**MATERIAL TO PROCESS:**
************

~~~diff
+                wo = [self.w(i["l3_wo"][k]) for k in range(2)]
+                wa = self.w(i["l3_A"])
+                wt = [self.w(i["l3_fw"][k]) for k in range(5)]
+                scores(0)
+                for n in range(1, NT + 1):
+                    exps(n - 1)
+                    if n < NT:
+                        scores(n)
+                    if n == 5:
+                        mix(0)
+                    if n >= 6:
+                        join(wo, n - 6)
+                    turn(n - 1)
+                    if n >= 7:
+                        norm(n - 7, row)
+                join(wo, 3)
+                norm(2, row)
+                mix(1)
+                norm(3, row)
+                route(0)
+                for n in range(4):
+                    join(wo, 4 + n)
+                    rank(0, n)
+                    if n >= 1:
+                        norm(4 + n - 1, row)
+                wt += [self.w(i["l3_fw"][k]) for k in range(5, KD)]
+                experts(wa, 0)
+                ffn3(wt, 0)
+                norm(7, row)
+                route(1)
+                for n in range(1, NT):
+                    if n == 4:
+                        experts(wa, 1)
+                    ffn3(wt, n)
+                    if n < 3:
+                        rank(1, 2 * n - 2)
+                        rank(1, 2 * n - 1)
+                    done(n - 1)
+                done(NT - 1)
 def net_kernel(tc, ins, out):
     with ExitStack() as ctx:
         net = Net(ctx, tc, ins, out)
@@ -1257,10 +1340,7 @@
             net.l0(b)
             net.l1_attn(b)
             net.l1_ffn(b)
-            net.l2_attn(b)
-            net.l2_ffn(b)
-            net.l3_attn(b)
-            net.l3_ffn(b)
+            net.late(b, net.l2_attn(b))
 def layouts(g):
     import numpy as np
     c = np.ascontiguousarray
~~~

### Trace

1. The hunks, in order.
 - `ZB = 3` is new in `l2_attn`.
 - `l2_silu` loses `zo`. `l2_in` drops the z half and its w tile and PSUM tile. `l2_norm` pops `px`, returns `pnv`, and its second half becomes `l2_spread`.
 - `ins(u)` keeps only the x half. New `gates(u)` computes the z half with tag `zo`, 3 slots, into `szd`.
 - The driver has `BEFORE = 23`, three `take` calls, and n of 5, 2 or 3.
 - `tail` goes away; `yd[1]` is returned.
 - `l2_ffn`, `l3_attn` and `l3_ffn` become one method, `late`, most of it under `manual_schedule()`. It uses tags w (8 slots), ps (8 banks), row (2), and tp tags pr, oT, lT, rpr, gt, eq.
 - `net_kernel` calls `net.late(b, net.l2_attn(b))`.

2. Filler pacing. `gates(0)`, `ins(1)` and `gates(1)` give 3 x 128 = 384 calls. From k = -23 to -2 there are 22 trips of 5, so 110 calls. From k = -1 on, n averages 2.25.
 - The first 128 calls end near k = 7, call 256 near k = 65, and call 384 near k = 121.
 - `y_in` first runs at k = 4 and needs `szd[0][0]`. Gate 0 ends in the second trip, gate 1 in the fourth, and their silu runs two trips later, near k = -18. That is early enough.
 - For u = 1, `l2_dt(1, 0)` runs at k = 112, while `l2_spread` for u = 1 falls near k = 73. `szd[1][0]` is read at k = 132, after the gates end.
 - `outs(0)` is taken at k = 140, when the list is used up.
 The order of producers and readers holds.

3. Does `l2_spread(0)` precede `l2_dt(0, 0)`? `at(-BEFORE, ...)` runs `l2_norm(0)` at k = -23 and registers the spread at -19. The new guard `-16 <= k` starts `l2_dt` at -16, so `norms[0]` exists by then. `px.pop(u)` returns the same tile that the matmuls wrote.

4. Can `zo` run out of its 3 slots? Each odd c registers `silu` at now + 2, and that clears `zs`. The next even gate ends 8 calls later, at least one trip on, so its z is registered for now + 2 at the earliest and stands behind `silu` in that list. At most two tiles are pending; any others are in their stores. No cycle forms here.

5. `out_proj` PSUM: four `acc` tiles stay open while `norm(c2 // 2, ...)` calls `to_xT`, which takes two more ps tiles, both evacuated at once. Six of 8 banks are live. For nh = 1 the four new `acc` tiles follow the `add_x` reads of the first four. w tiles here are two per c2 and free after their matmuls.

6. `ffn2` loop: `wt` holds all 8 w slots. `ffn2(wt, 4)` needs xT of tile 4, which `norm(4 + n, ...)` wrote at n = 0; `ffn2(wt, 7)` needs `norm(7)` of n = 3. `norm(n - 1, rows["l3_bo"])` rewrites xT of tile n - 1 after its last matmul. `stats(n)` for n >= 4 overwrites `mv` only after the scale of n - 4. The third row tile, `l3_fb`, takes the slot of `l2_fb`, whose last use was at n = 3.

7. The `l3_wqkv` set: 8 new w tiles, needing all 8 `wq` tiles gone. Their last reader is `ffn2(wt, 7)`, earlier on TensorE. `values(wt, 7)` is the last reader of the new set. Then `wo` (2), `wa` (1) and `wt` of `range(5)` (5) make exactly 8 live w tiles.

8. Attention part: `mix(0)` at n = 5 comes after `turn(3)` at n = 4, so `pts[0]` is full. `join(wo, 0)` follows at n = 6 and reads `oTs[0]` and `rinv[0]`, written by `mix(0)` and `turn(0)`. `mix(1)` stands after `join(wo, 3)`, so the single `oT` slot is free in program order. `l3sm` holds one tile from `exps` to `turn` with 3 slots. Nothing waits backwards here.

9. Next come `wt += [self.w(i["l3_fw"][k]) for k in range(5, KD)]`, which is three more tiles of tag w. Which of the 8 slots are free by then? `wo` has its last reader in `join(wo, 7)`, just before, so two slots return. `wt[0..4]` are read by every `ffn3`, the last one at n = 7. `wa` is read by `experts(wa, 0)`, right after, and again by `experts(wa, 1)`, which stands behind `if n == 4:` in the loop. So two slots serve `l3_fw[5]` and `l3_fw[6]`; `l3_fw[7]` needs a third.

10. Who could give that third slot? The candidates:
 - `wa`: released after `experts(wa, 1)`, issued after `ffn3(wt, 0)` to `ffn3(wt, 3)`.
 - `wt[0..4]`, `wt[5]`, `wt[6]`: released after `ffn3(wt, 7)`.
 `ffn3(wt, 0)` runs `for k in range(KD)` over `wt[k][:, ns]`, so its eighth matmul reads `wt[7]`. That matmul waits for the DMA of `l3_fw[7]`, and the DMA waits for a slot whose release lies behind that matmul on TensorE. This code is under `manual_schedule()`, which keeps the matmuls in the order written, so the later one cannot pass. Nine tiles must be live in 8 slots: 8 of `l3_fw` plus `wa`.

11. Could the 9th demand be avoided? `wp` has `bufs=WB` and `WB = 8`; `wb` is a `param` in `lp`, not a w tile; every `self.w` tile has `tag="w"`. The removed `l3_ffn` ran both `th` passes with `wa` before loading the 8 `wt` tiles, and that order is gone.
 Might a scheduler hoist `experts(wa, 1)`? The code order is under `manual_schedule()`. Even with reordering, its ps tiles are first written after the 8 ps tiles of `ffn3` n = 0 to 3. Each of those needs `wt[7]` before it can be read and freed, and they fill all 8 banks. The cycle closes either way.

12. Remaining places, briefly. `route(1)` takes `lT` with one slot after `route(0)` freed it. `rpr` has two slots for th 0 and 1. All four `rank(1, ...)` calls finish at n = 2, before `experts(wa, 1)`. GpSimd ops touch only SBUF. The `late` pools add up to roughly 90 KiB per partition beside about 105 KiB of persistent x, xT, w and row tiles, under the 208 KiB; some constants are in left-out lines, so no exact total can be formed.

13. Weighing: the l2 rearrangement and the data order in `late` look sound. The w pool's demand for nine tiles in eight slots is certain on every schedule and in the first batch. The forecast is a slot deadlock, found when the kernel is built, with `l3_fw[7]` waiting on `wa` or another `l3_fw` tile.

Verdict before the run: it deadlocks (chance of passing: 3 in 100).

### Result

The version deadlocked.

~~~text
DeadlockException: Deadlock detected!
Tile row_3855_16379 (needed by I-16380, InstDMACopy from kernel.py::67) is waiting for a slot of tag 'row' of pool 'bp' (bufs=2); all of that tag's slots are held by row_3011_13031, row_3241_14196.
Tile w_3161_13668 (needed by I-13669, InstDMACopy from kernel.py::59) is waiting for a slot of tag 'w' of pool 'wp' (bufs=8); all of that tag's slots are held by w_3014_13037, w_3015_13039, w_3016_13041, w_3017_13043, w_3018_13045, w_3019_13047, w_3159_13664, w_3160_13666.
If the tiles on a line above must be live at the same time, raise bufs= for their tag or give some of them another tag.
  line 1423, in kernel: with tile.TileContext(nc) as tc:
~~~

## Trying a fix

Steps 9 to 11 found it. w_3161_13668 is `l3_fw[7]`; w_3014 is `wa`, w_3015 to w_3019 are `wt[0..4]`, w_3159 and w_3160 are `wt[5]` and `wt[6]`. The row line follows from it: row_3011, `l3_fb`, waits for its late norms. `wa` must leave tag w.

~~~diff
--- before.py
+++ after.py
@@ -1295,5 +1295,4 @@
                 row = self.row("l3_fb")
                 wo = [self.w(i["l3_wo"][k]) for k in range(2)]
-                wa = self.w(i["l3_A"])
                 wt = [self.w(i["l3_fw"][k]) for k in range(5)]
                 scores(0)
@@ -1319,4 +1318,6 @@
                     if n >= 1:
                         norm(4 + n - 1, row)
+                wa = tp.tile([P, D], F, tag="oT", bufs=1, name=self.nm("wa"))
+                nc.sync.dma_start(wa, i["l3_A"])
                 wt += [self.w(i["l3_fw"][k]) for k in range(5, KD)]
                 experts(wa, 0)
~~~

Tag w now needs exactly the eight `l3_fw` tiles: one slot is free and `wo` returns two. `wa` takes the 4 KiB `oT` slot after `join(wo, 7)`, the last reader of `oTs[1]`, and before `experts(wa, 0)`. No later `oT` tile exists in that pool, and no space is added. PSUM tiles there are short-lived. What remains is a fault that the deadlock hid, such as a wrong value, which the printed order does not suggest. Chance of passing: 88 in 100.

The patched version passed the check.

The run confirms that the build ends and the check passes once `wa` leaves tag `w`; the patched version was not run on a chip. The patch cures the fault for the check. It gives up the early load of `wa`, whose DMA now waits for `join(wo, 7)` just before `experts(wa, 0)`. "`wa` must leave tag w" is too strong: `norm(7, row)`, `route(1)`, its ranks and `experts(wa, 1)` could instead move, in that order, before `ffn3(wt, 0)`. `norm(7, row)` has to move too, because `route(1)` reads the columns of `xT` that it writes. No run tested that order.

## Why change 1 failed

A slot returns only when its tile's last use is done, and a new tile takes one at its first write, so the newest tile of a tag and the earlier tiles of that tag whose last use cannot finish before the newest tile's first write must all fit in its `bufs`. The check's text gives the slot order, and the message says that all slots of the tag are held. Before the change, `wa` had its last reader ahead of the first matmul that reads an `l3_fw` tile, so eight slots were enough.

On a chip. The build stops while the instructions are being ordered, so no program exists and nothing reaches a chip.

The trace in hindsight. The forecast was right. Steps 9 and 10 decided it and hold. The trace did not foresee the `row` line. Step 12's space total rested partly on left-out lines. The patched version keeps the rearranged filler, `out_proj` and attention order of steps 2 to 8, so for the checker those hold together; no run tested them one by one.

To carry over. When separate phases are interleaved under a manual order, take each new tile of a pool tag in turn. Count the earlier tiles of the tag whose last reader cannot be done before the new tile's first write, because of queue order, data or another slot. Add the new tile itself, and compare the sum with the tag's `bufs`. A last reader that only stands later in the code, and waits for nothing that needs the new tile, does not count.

************

**TASK BRIEF:**
An exact, complete copy of the lines above from the one with "12. Remaining places, briefly." through the one with "DeadlockException: Deadlock detected!" is the whole answer.

**YOUR SOLUTION:**
12. Remaining places, briefly. `route(1)` takes `lT` with one slot after `route(0)` freed it. `rpr` has two slots for th 0 and 1. All four `rank(1, ...)` calls finish at n = 2, before `experts(wa, 1)`. GpSimd ops touch only SBUF. The `late` pools add up to roughly 90 KiB per partition beside about 105 KiB of persistent x, xT, w and row tiles, under the 208 KiB; some constants are in left-out lines, so no exact total can be formed.

13. Weighing: the l2 rearrangement and the data order in `late` look sound. The w pool's demand for nine tiles in eight slots is certain on every schedule and in the first batch. The forecast is a slot deadlock, found when the kernel is built, with `l3_fw[7]` waiting on `wa` or another `l3_fw` tile.

Verdict before the run: it deadlocks (chance of passing: 3 in 100).

### Result

The version deadlocked.

~~~text
DeadlockException: Deadlock detected!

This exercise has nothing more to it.